Как лицо, могущее оказать полезные услуги больному в дороге, я просил медика проводить Александра Николаевича до Щелыкова. Однако Островский на это не согласился.
Думая о профессоре А. А. Остроумове и с беспокойством поглядывая на часы, Александр Николаевич неоднократно говорил:
– Должно быть, не будет?
Не явился и сотрудник профессора, доктор С. В. Доброе, который до сего времени почти ежедневно заходил к Александру Николаевичу… «Зловещий признак!..»
Он, как жертва, и мы, его молчаливые и грустные собеседники, сознали это. «Последний акт жизненной драмы» Александра Николаевича был подписан и скреплен.
Александр Николаевич поник головой и призадумался.
– Господи! – воскликнул он, подняв глаза кверху, – три дня ничего не ел, три ночи… нет, не три… одну спал с перерывами… две ночи не спал… Что за силы, что за энергия в шестьдесят-то с лишком лет! – прибавил он чрез несколько минут.
Да, в немощном теле Александра Николаевича присутствовал слишком бодрый дух или избыток духовных сил, не покидавших его до самой последней минуты его кончины.

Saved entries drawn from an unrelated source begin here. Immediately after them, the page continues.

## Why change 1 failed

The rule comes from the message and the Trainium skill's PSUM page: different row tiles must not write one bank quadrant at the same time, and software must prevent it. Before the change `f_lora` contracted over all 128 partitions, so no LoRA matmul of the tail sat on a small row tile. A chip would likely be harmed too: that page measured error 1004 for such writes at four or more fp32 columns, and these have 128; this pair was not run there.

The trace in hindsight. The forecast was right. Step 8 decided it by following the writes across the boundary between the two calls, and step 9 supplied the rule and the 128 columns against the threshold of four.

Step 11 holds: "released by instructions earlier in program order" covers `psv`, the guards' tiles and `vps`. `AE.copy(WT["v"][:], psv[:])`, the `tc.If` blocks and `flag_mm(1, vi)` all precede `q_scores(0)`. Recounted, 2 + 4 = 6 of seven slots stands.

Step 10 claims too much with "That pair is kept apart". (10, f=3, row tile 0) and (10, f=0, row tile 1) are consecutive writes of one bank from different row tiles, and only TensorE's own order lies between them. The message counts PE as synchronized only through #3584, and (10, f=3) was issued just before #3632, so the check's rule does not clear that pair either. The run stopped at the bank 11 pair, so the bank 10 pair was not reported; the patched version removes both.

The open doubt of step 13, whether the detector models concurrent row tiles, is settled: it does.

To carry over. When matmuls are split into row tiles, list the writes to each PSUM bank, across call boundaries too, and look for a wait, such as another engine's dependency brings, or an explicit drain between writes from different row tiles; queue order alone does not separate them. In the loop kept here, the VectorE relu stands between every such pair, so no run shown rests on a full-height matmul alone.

Потирая рукой под печенью, Александр Николаевич так жаловался студенту-медику на свои страдания:
– Не могу понять, что у меня? Вырезать да посмотреть бы… Воспаление слепой кишки, что ли… Вот тут особенно мучительная боль…
Медик ощупал его живот, выслушал грудь.
– А как сердце? – выразительно спросил Островский.
– Ничего особенного. Есть ненормальные скачки; но в общем сердце в порядке, – слукавил медик.
Александр Николаевич ничего не возразил и опять задумчиво поник головой. Уныли и мы. У меня навернулись слезы. Я старался их скрыть.
«Да, зловещий признак! – снова подумал я, стараясь отогнать от себя убийственную мысль. – Прощай, мой возлюбленный принципал!»
К часу отъезда прибыли в нумер сыновья Островского и два брата Минорские.
Погода была серая, дождливая, отвратительная, просто сказать, позорная для кончавшегося весеннего месяца мая. Она усугубляла мрачное настроение больного…
XIX
На вокзал Нижегородской дороги, где уже находился И. И. Шанин с сыном, студентом, мы с медиком прибыли раньше Александра Николаевича. Относительно его на пути к вокзалу медик выразил сомнение:
– Дай бог ему добраться до Щелыкова, – сказал он мне.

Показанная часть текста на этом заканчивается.